En España no es que no haya presos políticos, sino que no puede haberlos. Presos políticos y democracia son términos incompatibles. Y no creo que pueda existir la más mínima duda de que España es un Estado democrático. Así se reconoce de manera generalizada. Más todavía: no ocupa un mal lugar en los rankings de los países democráticos confeccionados por los centros y organismos internacionales más reputados en este terreno.

Ahora bien, el hecho de que un Estado esté democráticamente constituido no quiere decir que todos sus actos tengan que ser aceptados como actos propios de una democracia. Pueden producirse en la actuación del Estado desviaciones respecto de lo que sería la norma de la democracia.

En mi opinión, esto es lo que está ocurriendo con carácter general en la forma en que el Gobierno de la Nación está haciendo frente al problema de la integración de Catalunya en España y lo que está ocurriendo en particular con la forma en que están reaccionando la Fiscalía General del Estado y la Audiencia Nacional.

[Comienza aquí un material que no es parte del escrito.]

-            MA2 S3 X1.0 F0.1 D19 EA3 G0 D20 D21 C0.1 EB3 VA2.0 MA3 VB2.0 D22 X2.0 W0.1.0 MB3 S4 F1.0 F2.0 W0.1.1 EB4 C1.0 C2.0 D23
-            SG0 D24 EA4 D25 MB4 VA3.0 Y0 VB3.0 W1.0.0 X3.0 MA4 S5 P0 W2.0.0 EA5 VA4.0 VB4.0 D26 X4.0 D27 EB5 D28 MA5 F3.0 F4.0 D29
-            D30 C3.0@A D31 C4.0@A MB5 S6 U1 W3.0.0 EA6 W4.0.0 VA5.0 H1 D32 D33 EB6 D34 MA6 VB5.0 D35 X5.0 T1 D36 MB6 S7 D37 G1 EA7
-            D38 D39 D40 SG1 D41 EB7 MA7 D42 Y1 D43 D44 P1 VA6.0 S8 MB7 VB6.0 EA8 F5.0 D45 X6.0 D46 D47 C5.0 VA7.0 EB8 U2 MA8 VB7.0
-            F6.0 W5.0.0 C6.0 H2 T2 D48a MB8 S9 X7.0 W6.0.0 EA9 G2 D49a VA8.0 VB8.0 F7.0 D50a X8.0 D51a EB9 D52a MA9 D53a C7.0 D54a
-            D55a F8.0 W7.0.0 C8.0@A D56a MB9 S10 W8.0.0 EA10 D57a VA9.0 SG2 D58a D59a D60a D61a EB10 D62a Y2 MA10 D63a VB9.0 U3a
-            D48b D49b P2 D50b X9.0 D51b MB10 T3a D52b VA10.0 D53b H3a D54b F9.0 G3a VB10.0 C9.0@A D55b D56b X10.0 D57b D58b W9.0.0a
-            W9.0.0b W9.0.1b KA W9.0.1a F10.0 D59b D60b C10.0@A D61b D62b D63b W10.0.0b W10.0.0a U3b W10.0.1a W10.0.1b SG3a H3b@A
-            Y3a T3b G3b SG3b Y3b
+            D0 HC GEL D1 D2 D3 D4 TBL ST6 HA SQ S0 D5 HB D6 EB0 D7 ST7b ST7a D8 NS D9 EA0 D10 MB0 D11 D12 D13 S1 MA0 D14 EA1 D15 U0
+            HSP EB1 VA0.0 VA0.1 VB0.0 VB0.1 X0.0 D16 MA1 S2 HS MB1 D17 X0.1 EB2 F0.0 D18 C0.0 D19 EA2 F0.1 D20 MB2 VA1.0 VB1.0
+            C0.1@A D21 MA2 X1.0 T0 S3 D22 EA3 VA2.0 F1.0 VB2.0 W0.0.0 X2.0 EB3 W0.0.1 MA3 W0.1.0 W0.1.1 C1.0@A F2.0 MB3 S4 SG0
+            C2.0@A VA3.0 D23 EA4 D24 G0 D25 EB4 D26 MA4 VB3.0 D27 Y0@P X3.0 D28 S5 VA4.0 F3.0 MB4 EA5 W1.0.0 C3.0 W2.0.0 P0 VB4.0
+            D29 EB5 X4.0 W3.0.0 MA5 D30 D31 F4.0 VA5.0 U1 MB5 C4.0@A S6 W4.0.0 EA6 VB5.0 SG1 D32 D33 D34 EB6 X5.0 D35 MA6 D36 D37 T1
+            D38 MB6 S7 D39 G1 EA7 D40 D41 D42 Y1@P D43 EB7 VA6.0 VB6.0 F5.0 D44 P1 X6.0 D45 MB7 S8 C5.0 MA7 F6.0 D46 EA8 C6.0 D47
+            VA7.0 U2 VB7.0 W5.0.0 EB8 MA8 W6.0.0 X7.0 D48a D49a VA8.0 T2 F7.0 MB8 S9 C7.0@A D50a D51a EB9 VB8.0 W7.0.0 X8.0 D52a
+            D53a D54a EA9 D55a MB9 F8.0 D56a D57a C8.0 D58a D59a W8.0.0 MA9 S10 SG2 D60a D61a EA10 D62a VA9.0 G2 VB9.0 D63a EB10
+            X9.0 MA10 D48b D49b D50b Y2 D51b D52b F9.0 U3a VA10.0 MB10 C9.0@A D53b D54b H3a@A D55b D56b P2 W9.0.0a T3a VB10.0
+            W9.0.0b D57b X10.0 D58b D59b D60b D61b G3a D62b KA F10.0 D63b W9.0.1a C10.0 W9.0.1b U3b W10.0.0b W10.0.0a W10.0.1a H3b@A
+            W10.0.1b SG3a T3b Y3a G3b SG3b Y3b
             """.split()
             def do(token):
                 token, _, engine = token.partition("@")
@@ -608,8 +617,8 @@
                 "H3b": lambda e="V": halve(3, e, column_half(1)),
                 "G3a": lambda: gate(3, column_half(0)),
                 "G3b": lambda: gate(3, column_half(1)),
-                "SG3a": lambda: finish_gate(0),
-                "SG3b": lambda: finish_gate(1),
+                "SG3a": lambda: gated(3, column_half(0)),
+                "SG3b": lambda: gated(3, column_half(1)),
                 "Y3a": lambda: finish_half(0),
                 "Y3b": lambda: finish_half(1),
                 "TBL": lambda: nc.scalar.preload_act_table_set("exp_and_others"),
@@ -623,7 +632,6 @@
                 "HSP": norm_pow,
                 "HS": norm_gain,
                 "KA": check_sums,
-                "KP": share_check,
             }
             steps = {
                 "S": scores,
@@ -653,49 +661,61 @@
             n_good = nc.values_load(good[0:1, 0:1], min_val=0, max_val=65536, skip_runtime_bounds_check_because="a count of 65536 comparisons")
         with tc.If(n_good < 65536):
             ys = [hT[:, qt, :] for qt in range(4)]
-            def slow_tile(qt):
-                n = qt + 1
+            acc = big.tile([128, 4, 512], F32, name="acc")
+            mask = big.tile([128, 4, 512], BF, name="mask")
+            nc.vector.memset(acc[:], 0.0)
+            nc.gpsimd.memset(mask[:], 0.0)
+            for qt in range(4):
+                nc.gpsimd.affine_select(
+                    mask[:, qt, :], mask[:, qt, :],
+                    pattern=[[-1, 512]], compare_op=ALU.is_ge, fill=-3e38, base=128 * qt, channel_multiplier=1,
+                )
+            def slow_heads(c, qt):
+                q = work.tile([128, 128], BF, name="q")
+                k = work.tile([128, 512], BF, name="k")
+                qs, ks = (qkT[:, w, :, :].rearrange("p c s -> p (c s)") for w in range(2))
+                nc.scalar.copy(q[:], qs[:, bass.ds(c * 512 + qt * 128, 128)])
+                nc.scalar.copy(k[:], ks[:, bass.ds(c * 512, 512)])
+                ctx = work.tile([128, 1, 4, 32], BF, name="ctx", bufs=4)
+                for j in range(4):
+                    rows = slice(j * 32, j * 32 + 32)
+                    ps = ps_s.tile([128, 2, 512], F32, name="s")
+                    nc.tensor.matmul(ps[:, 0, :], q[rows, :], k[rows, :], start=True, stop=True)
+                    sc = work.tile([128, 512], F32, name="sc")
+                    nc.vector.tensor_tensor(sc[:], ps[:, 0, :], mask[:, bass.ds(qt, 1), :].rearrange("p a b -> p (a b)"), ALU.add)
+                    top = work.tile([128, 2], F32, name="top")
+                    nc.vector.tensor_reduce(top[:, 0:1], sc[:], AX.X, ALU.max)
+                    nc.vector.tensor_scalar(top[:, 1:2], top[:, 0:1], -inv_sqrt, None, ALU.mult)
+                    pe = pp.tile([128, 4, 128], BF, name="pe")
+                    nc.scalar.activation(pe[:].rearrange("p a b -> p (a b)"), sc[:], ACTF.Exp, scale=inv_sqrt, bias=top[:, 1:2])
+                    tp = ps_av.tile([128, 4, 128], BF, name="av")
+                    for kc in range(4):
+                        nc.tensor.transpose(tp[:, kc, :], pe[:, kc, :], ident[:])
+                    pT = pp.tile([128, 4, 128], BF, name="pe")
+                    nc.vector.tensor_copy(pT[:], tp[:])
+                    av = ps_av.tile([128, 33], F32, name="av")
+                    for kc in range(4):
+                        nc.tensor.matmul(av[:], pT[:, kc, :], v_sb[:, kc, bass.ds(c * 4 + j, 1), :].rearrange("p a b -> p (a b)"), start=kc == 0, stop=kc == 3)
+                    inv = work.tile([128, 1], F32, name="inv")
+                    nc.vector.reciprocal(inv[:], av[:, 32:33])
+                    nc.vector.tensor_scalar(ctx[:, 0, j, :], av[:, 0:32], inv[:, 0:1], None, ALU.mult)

El Gobierno presidido por Mariano Rajoy está actuando contra el nacionalismo catalán de la misma manera que lo hizo contra el nacionalismo abertzale vasco hasta la disolución de Batasuna. No estamos ante un problema de naturaleza política, sino ante un problema exclusivamente jurídico que tiene que ser resuelto mediante la aplicación de la ley, es decir, mediante la actuación de la Fiscalía y los Tribunales con el concurso de las fuerzas y cuerpos de seguridad del Estado.

En el caso del nacionalismo abertzale la idoneidad de la respuesta era indiscutible, ya que la violencia de ETA convertía la propuesta en un desafío inaceptable. De ahí que, incluso cuando el nacionalismo se expresó de forma jurídica a través de la reforma del Estatuto de Gernika, que es lo que jurídicamente representaba el llamado Plan Ibarretxe, el rechazo de plano del mismo por el Congreso de los Diputados estuviera justificado, en la medida en que la reforma había sido aprobada con los votos de Batasuna y estaba, en consecuencia, contaminada. Mientras ETA estuviera activa, no se podía entrar a discutir siquiera ninguna propuesta que viniera del País Vasco.

El caso del nacionalismo catalán es completamente distinto. Tramitó la Reforma del Estatuto de Autonomía respetando escrupulosamente el Estatuto de Autonomía y la Constitución, aprobándolo por una mayoría del 90 % en el Parlament y pactándolo después con el Congreso de los Diputados, pacto que sería aprobado por las Cortes Generales, sometido a referéndum y ratificado de nuevo por las Cortes con el sello de Ley Orgánica. El nacionalismo pretendió ejercer el derecho a la autonomía dentro de la Constitución.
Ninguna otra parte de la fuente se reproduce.